The title of this post comes from the book Born Standing Up: A Comic’s Life, Steve Martin’s memoir about his days of stand-up comedy. It’s a crazy startup-like story that details his 14 year ascent to the top of comedy, followed by 4 years of wild success playing sold-out arenas; an unprecedented feat at that time.
Among the sage-like insight Steve imparts in the book is the observation that many performers have outstanding shows now and again. But very, very few are able to consistently nail their performance. Steve proposes that it’s consistency that makes someone successful in the long run, not having a great show now and then.
You’re probably wondering what this has to do with your startup.
So let’s get to that part.
Your Tenth Appearance
One of Steve’s diatribes surrounds the number of times you have to be on The Tonight Show before people recognize you in the street. In his early career he believed that appearing on The Tonight Show would be his “big break” that would set him up for the rest of his career.
In other words, it was his “link from TechCrunch.”
Steve says that after your first appearance no one recognizes you.
After your third time people start to think you might look like someone…but they can’t figure out who.
After the sixth time they start to know you from somewhere…maybe you work at the post office?
And after the tenth time they start to recognize you as someone who might have been on TV. But they have no idea who the hell you are.
After 10 times on The Tonight Show.
There is no “big break.” Not in comedy, and not in startups.
No link from TechCrunch, write-up on Mashable, mention by Leo Laporte, or Tweet by Ashton Kucher is going to make your business. Each of them will send some traffic your way and a very small portion will “stick” if you have the right mechanisms in place (you want email and RSS subscribers, not drive-by visitors).
But forget the fairy-tale notion that you’re going to have a “big break” after which everything will be a walk in the park.
The Madness is the feeling you get when you have a new idea. The insatiable urge to start researching, marketing or coding. The unquenchable, zombie-like quest to turn your idea into something tangible.
During the time you’re infected with The Madness you can be more productive in 12 hours than you were in your previous 40.
Talk about getting into the zone…you go days without showering because you just need to get one more part of your idea completed (oh wait…I’m the only one?). The Madness is amazing for productivity!
But the problem: The Madness fades.
Sometimes it comes and goes in a few days, other times you can keep it around in a more manageable form for months (meaning you take showers). But at some point every one of us loses interest in a project.
We’re entrepreneurs – we’re made to be passionate about ideas, and the next idea is always the easiest one to be passionate about.
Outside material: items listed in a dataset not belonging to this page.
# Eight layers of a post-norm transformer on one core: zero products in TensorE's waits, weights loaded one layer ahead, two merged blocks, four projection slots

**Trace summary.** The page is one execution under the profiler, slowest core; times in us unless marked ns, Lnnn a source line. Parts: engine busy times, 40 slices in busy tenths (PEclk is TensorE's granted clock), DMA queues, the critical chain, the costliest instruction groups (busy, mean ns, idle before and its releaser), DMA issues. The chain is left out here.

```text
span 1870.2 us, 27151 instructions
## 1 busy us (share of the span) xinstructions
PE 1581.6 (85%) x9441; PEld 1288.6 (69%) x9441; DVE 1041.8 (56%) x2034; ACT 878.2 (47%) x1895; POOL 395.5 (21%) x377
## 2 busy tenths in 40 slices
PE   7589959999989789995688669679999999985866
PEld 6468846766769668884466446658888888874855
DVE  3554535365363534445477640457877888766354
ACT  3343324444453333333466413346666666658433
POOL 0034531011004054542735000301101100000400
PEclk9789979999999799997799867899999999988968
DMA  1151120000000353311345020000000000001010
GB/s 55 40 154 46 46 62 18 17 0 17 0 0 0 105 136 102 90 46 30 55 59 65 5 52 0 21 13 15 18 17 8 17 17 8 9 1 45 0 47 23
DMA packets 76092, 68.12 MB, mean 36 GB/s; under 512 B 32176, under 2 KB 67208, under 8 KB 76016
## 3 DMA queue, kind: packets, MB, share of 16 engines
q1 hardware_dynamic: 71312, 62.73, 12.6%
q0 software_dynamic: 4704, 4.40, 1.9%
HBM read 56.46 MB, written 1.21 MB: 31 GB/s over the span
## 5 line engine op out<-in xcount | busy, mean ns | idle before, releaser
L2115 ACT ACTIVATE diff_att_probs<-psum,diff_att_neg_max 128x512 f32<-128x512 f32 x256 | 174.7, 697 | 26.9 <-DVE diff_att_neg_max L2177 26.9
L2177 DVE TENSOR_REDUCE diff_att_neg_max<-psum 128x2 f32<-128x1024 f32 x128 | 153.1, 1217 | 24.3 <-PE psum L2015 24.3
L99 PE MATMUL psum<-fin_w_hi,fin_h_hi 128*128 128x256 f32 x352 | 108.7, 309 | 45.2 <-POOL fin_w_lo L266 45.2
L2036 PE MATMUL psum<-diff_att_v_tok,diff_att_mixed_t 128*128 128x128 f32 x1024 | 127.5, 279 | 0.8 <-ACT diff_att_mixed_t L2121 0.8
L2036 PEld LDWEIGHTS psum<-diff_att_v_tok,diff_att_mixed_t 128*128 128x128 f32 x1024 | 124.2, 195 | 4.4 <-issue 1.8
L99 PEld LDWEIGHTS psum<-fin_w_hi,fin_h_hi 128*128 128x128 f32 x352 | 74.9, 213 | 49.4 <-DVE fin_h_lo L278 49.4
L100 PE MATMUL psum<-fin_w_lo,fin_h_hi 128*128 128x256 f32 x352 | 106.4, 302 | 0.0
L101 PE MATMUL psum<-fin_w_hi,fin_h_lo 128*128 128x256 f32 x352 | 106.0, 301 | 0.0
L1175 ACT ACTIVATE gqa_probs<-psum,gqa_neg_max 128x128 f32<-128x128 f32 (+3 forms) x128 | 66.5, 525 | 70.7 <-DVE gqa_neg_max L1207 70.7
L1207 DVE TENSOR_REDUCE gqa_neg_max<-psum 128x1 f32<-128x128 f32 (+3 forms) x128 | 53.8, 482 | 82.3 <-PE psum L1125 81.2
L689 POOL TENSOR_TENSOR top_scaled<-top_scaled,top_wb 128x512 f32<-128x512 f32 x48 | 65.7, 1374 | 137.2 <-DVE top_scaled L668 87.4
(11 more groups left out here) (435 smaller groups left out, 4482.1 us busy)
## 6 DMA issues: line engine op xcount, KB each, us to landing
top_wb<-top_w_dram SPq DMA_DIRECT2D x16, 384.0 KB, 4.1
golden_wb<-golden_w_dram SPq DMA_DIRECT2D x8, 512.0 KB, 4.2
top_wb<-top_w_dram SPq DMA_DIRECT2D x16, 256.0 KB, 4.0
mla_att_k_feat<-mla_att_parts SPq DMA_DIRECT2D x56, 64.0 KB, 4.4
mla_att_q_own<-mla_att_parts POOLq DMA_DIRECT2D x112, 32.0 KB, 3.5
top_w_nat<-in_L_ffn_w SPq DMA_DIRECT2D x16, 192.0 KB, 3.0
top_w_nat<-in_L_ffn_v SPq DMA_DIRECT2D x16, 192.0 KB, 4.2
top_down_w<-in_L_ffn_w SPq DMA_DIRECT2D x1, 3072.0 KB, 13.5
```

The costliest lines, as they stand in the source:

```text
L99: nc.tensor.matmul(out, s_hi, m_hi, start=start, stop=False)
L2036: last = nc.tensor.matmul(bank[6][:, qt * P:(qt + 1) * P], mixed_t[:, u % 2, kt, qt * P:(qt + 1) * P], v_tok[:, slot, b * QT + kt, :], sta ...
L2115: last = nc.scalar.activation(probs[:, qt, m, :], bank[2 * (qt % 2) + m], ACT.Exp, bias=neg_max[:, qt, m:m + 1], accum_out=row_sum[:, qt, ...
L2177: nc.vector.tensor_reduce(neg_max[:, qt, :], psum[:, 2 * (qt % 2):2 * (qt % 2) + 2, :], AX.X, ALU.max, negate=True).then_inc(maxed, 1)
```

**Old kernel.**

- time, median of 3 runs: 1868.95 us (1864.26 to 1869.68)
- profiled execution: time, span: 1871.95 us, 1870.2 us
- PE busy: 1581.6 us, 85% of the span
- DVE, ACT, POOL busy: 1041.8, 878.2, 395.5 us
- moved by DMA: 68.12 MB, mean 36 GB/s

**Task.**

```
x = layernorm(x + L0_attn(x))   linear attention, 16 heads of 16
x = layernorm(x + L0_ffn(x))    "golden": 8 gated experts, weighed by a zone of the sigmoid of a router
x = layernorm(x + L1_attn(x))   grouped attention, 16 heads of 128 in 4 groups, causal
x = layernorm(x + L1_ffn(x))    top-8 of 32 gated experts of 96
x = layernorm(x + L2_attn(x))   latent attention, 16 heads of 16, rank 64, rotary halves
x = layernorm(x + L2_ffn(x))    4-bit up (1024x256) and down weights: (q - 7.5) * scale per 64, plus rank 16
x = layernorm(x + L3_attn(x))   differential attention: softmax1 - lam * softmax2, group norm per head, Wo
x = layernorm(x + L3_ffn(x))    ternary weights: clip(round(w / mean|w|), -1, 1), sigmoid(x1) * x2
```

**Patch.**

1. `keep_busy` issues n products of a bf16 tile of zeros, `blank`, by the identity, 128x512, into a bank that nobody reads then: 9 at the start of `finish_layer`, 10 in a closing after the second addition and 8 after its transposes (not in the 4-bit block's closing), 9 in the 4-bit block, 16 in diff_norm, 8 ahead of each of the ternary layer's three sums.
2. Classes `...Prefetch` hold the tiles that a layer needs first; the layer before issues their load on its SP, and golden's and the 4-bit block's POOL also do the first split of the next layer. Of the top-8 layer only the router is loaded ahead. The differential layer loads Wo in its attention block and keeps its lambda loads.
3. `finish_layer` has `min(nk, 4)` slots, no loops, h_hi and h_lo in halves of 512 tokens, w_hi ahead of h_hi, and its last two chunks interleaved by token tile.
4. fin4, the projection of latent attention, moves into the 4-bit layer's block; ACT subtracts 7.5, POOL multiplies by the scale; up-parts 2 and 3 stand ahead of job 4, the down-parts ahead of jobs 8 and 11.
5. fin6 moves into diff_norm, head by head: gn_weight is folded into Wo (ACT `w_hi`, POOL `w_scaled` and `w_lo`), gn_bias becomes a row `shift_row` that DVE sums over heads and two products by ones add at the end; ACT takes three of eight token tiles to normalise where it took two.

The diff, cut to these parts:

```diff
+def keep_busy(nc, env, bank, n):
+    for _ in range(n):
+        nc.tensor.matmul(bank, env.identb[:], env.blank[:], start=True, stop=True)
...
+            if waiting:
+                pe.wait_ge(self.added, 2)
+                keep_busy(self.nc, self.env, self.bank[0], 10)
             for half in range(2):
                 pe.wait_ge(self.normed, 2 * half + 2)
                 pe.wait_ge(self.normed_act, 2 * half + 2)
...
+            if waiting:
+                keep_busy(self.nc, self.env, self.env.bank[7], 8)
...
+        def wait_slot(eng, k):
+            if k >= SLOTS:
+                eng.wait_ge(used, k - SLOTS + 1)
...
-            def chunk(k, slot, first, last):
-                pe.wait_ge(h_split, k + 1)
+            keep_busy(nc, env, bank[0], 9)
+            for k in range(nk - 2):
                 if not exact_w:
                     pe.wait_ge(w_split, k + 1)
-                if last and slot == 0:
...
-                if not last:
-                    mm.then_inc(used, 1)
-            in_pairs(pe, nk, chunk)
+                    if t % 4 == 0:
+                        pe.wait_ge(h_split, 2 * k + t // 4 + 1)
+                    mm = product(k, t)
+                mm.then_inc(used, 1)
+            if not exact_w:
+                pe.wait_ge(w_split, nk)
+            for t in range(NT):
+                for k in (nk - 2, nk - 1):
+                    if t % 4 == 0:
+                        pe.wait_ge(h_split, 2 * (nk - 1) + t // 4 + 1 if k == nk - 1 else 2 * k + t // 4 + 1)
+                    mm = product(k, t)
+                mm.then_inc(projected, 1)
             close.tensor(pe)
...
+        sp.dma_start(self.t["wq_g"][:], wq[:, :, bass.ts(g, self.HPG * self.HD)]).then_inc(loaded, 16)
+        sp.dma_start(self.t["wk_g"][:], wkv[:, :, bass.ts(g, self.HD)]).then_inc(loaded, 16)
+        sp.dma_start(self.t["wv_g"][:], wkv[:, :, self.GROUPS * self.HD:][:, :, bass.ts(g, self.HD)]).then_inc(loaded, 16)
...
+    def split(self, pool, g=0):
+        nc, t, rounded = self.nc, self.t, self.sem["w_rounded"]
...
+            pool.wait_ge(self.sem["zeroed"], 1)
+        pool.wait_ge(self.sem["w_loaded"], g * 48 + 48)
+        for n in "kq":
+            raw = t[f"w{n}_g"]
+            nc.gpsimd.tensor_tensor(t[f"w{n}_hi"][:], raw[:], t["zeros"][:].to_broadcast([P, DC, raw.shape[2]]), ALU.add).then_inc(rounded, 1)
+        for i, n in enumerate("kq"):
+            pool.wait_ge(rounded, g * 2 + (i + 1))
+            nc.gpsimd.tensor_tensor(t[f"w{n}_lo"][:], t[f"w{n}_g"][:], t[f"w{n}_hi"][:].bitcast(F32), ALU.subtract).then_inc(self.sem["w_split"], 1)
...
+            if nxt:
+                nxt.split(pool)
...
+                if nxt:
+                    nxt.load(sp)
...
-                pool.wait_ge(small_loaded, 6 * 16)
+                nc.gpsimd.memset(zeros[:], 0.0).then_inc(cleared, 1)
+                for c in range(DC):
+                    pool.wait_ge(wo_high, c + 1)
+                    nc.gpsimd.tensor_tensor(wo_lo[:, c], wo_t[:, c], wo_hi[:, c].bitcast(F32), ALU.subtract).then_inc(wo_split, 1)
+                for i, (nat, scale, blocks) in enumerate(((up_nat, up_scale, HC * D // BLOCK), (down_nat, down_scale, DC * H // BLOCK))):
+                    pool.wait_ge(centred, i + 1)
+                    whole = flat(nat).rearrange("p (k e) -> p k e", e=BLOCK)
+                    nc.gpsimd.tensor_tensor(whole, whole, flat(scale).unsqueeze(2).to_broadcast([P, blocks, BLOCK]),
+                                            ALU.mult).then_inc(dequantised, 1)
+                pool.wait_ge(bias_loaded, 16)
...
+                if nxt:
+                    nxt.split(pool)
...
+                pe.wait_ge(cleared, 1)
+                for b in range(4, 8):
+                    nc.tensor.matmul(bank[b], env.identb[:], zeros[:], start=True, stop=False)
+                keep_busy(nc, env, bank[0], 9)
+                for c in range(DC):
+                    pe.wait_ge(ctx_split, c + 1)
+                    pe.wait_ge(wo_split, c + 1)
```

Yep, it’s tons of fun to think of ideas. And it’s easy.
It’s also fun to start building them. And still relatively easy.
But finishing the implementation of an idea? Seeing it through the 4-6 months (or more if you’re playing with fire) until it turns into a real product? That’s when it starts to get rough.
You will inevitably start to question if the idea is any good at all, and why you started working on it in the first place.
Then there’s your launch, supporting it, improving it, and building a consistent, ongoing marketing effort that brings in a sustainable flow of people interested in buying your product. This is when it becomes drudgery.
This is the point where most who’ve managed to make it this far throw in the towel.
It’s easy to come up with great ideas, and it’s a breeze to start coding them. It’s only slightly harder to turn them into a functioning product.
But it’s extremely hard to consistently focus on an idea over months or years. Very few people have the discipline to do it.
This is not a lesson reserved for startups. Look at all the bloggers who’s come and gone over the past 5 years.
Think of every post that hits the front page (or even the #1 spot) on Hacker News (or Digg or Reddit). Many were probably better writers, had more insight, and better ideas than the big name bloggers you read. But publishing a post every week is hard work, and consistency trumps that one or two great posts someone wrote back in 2008.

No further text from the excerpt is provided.